В октябре 1957 года первый искусственный спутник преодолел притяжение Земли, открыв космическую эру человеческой истории. В этом же году вернулась в космические дали и советская научная фантастика: журнал «Техника — молодёжи» начал публикацию самой значительной отечественной утопии ХХ века — роман Ивана Антоновича Ефремова «Туманность Андромеды». 65-летию книги, прорубившей литературное окно в дальний космос, посвятил свой этюд мэтр российской фантастики, прозаик, публицист, поэт и переводчик, постоянный автор нашей газеты Геннадий Мартович Прашкевич.
В конце пятидесятых (прошлого века) в руки мне попала научно-фантастическая повесть Сергея Беляева «Десятая планета».
«Двадцатого октября 1956 года к вечеру погода окончательно испортилась. Над зданиями Главного астрономического института нависли серые низкие облака». Так она начиналась.
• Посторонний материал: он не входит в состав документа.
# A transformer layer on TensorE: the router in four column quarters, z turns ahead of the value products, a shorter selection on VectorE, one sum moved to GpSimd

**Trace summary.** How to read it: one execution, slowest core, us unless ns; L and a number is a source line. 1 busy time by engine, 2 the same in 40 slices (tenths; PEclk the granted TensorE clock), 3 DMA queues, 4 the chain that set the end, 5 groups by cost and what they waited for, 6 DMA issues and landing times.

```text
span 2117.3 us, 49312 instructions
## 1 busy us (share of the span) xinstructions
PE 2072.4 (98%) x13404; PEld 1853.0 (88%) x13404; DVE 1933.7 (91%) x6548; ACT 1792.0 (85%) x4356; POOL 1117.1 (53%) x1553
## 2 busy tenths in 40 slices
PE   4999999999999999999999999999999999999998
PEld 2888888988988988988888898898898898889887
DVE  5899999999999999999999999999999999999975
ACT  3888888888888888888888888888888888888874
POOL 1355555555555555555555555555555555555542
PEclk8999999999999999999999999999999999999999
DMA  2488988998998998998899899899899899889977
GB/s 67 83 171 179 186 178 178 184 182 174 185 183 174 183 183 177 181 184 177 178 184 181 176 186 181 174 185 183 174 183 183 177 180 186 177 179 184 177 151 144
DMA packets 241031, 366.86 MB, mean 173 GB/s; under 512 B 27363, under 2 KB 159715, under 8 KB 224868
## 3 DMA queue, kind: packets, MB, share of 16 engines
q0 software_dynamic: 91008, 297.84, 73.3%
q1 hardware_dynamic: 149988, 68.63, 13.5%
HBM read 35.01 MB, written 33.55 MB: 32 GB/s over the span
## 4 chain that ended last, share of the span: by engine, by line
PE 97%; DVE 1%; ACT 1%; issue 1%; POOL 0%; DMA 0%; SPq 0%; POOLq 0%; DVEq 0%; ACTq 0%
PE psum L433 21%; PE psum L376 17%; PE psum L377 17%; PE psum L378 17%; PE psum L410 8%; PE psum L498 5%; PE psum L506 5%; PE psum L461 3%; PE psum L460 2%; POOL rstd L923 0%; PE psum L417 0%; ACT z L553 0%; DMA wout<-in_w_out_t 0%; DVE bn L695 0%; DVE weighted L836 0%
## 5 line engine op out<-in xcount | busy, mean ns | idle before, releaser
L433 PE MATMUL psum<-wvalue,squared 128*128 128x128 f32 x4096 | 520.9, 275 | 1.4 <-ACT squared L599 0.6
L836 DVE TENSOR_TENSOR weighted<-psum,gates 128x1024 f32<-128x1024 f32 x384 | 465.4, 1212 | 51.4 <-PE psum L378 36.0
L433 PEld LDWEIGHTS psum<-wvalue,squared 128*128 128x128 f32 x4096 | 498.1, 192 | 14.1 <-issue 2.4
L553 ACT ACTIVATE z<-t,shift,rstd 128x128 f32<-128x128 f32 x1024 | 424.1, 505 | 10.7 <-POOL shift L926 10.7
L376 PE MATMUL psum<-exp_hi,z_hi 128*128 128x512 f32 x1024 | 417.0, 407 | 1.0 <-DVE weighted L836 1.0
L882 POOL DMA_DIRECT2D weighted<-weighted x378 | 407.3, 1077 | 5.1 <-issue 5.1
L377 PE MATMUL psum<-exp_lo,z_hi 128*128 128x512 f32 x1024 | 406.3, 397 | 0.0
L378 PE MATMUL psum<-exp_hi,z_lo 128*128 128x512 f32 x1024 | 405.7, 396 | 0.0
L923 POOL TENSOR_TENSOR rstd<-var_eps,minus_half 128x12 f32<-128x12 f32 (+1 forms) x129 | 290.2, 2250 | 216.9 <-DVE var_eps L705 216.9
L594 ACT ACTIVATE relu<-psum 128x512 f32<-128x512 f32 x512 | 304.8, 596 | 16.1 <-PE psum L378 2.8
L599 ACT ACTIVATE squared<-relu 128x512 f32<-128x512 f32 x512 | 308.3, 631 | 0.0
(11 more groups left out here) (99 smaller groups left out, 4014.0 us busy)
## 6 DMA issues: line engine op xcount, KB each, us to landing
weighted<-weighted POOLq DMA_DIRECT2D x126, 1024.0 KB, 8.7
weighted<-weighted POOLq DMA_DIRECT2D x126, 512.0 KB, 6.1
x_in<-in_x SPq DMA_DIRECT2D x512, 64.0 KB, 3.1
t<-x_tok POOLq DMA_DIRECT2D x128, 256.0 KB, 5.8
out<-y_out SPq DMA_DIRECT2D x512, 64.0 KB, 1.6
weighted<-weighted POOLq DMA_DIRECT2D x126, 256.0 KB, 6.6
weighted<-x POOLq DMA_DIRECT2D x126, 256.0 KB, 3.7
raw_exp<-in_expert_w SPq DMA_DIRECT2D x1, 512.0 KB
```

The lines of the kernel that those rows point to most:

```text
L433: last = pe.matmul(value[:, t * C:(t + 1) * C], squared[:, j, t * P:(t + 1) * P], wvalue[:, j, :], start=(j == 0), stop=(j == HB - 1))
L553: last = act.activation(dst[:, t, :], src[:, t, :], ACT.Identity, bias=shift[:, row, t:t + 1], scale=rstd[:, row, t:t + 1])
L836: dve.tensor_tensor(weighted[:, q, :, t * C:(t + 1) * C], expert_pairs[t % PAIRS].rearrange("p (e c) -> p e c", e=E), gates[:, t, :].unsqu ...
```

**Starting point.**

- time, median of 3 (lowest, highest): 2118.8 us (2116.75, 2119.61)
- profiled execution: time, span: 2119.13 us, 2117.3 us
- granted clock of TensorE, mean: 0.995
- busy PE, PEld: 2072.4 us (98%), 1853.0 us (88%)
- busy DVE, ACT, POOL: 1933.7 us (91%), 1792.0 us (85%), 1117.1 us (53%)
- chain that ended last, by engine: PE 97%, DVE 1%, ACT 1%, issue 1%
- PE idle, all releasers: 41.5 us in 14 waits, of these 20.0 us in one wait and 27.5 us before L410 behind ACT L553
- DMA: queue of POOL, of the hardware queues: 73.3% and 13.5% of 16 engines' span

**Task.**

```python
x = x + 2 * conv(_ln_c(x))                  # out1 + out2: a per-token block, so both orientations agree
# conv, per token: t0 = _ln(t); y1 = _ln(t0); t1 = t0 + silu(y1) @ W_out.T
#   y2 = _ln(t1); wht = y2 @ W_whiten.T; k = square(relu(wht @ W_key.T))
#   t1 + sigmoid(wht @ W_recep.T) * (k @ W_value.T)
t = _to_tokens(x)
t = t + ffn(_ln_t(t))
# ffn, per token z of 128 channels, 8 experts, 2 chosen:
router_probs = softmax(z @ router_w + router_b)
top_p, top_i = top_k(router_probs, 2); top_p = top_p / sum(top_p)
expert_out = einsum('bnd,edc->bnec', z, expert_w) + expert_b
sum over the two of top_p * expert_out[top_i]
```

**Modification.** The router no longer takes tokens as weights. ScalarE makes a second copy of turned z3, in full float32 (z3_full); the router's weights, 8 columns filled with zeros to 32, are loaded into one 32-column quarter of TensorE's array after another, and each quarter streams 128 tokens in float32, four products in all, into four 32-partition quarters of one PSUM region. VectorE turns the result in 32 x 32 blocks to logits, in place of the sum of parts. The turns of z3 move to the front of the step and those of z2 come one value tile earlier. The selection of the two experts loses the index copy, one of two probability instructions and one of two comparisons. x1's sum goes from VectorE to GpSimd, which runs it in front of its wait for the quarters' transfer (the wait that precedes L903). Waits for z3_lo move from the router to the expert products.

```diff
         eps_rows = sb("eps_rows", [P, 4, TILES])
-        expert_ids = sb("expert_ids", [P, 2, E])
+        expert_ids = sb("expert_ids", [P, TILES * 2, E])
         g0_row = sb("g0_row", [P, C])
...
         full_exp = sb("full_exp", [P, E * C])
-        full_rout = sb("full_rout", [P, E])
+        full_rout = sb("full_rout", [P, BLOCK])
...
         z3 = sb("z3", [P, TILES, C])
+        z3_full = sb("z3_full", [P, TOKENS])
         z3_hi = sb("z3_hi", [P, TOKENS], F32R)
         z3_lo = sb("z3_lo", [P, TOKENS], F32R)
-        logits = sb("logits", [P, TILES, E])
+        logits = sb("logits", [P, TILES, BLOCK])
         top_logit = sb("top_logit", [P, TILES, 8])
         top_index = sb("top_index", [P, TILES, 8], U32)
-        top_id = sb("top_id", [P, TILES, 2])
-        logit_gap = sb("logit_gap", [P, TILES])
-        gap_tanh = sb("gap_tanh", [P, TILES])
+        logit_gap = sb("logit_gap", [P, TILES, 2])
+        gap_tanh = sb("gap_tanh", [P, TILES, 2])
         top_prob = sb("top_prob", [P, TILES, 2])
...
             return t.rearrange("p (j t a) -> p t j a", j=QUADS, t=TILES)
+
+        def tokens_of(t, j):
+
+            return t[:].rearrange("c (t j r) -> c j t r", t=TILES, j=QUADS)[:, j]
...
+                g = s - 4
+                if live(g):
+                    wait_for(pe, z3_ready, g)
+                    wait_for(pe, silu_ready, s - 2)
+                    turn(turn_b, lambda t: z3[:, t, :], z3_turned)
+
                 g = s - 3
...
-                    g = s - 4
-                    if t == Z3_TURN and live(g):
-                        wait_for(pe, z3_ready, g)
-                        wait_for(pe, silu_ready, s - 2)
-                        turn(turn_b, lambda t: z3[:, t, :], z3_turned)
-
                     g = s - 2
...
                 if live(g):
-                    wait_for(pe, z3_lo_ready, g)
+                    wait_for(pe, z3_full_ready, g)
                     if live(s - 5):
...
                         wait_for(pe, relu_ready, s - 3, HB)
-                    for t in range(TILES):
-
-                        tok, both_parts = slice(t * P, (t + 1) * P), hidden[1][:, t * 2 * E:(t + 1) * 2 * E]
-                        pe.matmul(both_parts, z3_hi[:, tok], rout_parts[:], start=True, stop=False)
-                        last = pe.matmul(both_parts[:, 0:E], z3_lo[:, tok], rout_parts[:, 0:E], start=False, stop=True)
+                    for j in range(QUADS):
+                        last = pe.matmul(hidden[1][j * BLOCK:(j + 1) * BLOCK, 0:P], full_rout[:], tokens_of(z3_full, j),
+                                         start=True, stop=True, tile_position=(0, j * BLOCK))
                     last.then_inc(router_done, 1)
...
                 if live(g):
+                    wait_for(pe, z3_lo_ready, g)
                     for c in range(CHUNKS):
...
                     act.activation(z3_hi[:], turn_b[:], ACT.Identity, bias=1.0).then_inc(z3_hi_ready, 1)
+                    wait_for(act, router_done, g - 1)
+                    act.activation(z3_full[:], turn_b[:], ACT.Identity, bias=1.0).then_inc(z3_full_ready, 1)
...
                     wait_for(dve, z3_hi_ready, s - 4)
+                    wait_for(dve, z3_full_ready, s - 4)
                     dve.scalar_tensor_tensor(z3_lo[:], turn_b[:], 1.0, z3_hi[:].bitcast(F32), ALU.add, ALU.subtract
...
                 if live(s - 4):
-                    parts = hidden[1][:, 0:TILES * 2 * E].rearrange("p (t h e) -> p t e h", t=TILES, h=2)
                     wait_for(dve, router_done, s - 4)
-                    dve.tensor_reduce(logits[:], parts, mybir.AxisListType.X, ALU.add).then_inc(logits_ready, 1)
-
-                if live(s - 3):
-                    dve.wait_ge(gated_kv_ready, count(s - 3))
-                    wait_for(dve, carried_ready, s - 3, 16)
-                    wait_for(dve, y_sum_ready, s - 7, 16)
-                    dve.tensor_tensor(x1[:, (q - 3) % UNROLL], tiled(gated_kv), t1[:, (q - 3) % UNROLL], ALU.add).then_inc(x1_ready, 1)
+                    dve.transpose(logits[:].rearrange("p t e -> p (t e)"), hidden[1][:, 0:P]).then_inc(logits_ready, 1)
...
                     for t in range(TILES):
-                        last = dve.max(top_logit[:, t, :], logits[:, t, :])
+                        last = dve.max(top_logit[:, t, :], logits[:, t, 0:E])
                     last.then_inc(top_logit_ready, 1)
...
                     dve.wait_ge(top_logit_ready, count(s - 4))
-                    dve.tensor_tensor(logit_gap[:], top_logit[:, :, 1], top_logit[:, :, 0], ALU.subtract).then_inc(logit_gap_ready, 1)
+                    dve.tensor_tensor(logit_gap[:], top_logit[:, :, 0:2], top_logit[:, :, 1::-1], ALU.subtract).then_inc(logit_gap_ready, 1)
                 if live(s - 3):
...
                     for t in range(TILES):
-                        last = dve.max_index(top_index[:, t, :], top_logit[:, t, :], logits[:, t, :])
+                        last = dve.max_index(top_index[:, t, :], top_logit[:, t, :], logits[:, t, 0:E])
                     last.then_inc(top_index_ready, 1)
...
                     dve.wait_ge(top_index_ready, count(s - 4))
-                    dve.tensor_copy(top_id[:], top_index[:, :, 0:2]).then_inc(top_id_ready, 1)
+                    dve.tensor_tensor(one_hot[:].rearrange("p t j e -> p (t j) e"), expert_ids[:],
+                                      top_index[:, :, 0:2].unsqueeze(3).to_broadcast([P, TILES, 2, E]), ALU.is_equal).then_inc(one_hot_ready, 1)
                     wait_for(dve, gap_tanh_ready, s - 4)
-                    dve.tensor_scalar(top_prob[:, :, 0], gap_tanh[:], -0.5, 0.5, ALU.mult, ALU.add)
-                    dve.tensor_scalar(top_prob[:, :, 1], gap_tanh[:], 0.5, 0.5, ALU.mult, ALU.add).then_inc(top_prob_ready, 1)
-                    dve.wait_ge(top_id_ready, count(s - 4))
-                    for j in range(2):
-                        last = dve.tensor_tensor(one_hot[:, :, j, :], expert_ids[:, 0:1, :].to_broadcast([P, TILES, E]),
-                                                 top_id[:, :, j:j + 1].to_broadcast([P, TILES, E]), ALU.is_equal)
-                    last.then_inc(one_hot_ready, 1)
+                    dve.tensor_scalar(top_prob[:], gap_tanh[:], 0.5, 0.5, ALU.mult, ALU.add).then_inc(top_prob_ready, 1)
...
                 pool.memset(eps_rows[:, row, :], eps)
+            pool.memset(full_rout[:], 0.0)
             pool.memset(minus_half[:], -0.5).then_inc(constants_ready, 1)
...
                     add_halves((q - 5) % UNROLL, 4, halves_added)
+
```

Но как это? — не сразу понял я.
Речь в книжке идёт о будущем! — а я читаю её в январе 1957 года, то есть, советские астрономы уже обнаружили десятую планету нашей Солнечной системы. Планета эта расположена прямо за нашим Солнцем, и движется по орбите с той же скоростью, что Земля, поэтому мы её не видим, она для нас планета-невидимка. Но на ней, на этой невидимке уже побывал советский академик Солнцев! «Ряд приземистых, низких, как бы вросших в почву строений… Окна в переплетах тяжелых решеток зияли, словно глаза мертвецов… У ближайшего строения стоял низколобый человекообразный маньяк… Он был тяжёл и неподвижен, как изваяние. Он держал в поросших шерстью передних лапах странный длинный предмет с острием на конце. Казалось, он не дышал. Но он поводил глазами, пустыми глазами одержимого…»
Ужас какой! Хорошо, что всё это происходит не на Земле!
«Он — (человекообразный, — ГП) — поднял острие, и гулкие звуки гонга прозвучали в знойном воздухе. Из зданий начали выходить люди… Изможденные, страдающие… Все одеты в рубища, в грязные лохмотья. Некоторые несли на руках детей. А человекообразные взмахивали острыми палками и били их…»
К моему утешению, очень скоро злобные человекообразные в процессе общения с гуманными землянами были уничтожены. «Труд возвысил нас над животными». Наконец, академик Солнцев увидел все эти неведомые дикие пространства. И сюда пришли свободные люди. Стройные высотные здания вставали над болотами и лесами, просторные залы наполнились гудящими машинами, а умные специалисты вокруг этих машин варили, ковали металл. Ряды готовых изделий тянулись повсюду. Куда ни взгляни, академик видел счастливые лица — мужчин, женщин, стариков, подростков, занятых нужным делом.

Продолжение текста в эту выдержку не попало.